皆が拍手をする中、遠目に見ていたボクッ娘とゴヘイは敏感にそれを感じとっていた。
「何だか違和感があるわねゴヘイちゃん。そんなに器量良しの娘には見えないけど。」
「そうだねボクッ娘ちゃん。何となく‘ゆとり’のにおいがするわ。ちょっとお話してみましょうよ。」
そう言うとボンボンのもとに歩み寄ってくる二人であった。
「初めましてボンちゃん。僕は“ボクッ娘”って呼んでね。ところで何でここで働こうと思ったの?」
「え・・と、その・・・勤労の喜びに触れ、皆とそれを分かち合いたいと言うか・・・。」
三人で会話をするが、ボンボンの隠し事のせいか、いまいち話がしっくりと二人にはこない。
ボンボンとボクッ娘ゴヘイ
そんな折、いつものようにお腹を空かせた“筒”(14話ほか)が、ブツブツ言いながら三人の横を通り過ぎた。

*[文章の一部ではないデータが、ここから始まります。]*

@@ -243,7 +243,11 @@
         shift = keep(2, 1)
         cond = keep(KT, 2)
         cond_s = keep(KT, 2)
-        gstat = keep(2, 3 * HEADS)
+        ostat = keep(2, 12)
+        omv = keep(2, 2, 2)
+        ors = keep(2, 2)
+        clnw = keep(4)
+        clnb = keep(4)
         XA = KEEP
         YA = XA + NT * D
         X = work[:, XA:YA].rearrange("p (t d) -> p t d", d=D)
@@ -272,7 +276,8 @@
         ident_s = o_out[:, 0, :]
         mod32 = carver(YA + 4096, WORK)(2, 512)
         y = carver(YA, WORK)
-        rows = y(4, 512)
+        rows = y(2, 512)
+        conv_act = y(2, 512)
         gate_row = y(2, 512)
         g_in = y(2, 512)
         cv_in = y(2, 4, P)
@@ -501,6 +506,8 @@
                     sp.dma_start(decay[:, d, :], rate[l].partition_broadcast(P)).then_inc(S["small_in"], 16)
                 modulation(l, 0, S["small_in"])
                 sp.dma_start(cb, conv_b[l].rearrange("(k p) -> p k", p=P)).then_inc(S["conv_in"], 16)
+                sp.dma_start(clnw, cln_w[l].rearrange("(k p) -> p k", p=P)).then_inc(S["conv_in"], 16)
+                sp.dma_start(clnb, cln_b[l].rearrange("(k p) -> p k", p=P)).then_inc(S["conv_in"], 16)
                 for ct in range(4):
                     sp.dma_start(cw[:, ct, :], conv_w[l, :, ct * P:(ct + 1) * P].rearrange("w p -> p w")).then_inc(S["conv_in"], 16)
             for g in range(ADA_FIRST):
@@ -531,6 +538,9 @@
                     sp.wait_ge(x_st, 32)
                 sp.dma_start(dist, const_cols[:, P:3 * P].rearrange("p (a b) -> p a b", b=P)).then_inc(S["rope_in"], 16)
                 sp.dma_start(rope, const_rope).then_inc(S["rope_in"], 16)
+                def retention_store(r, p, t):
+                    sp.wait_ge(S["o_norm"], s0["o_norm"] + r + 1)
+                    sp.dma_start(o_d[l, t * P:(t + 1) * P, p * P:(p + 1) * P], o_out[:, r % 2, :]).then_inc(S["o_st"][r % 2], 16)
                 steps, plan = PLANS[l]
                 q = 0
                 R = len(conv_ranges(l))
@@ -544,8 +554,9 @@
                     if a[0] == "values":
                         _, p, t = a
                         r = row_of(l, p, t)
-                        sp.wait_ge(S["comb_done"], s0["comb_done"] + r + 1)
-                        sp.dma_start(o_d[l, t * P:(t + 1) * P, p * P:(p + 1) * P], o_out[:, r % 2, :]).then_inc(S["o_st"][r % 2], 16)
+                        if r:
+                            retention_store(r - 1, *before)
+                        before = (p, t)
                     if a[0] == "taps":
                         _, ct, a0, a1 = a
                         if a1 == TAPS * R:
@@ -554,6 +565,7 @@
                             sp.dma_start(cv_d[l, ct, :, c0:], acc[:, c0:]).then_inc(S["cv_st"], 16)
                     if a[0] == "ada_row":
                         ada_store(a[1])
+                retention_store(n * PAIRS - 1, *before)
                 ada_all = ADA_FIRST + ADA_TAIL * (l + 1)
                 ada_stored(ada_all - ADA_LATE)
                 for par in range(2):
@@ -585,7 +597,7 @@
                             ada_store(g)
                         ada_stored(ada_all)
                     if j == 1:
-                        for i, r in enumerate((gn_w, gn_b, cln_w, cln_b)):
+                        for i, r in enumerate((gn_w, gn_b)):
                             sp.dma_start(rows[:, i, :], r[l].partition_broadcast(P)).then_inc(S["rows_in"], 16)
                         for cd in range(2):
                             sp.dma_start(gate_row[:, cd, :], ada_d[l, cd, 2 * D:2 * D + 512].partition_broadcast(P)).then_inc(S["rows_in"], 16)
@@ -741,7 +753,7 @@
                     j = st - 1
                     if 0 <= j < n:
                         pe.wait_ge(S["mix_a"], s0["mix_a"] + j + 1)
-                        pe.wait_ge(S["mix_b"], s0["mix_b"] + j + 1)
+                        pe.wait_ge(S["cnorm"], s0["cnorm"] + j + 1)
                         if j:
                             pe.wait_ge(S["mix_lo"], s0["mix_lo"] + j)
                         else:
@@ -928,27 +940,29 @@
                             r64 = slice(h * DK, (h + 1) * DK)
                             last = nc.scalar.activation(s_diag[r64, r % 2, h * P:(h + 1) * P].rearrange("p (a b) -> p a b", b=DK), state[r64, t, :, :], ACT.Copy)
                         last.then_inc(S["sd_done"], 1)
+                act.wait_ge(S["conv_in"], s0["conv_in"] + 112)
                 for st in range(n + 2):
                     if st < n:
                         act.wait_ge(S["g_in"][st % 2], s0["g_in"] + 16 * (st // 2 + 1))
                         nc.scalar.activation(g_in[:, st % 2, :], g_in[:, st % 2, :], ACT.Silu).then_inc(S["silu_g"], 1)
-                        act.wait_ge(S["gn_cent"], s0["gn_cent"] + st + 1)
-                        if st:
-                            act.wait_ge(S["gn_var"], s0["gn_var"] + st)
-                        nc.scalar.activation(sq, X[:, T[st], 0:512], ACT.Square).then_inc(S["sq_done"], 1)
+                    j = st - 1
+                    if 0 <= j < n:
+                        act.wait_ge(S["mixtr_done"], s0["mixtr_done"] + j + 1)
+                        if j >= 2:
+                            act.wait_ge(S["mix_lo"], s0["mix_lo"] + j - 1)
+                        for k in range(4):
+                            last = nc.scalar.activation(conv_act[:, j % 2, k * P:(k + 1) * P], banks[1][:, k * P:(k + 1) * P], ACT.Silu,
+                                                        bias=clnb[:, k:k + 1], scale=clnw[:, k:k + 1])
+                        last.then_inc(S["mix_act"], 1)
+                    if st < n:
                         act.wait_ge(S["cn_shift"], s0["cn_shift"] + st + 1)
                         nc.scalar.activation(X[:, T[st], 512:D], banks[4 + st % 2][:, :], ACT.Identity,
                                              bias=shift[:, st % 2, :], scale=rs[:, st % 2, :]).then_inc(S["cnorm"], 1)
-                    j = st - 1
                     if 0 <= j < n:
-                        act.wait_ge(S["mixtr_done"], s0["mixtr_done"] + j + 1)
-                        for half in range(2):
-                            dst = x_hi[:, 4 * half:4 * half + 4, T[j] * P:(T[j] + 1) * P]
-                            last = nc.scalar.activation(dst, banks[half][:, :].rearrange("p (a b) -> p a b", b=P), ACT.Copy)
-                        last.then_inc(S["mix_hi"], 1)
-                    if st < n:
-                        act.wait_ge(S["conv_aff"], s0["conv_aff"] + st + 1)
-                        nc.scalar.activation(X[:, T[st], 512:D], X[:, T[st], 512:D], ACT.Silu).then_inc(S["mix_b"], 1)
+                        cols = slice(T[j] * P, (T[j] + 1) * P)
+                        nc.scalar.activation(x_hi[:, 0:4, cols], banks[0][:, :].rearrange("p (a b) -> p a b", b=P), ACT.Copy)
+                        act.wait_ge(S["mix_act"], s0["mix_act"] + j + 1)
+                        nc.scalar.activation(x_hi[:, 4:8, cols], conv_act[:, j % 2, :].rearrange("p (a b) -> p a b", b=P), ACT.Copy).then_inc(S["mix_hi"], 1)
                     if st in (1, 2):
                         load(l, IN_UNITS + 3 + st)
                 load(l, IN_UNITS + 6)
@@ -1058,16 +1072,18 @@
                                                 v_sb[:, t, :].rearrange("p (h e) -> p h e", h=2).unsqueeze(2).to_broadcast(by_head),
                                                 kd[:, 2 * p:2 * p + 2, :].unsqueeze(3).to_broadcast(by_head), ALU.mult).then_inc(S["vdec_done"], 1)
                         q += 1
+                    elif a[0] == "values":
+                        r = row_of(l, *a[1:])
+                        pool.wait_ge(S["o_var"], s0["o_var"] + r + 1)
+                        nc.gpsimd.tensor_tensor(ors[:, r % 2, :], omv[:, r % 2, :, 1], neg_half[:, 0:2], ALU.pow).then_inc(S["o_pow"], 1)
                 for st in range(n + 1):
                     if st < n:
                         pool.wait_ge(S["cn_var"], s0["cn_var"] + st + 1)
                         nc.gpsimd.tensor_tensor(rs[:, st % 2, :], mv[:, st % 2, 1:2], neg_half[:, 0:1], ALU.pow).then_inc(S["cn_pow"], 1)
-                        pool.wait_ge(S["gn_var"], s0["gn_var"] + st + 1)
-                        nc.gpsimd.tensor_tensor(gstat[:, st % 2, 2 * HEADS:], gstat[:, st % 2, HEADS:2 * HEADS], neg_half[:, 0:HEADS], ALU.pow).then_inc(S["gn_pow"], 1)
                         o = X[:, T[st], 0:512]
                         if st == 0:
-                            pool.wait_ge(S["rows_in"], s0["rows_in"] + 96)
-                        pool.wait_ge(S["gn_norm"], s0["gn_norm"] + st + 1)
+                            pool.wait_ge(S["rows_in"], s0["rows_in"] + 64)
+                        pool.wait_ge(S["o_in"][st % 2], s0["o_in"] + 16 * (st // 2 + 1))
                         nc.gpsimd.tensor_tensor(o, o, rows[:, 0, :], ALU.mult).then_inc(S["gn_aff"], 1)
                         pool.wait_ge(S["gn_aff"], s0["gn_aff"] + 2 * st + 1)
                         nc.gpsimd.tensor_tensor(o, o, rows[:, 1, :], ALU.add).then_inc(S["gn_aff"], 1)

「小腹が空いたわぁ。パンか何か腹持ちの良いものでもないかしら。」
それを聞いたボンボンは思わずニッコリとしながら、ボクッ娘とゴヘイに言ってしまう。
「パンが無いならお菓子を食べたら良いのにね!」
「貴族かっ!」思わず同時につっこんでしまうボクッ娘とゴヘイ。ボクッ娘がボンボンに言う。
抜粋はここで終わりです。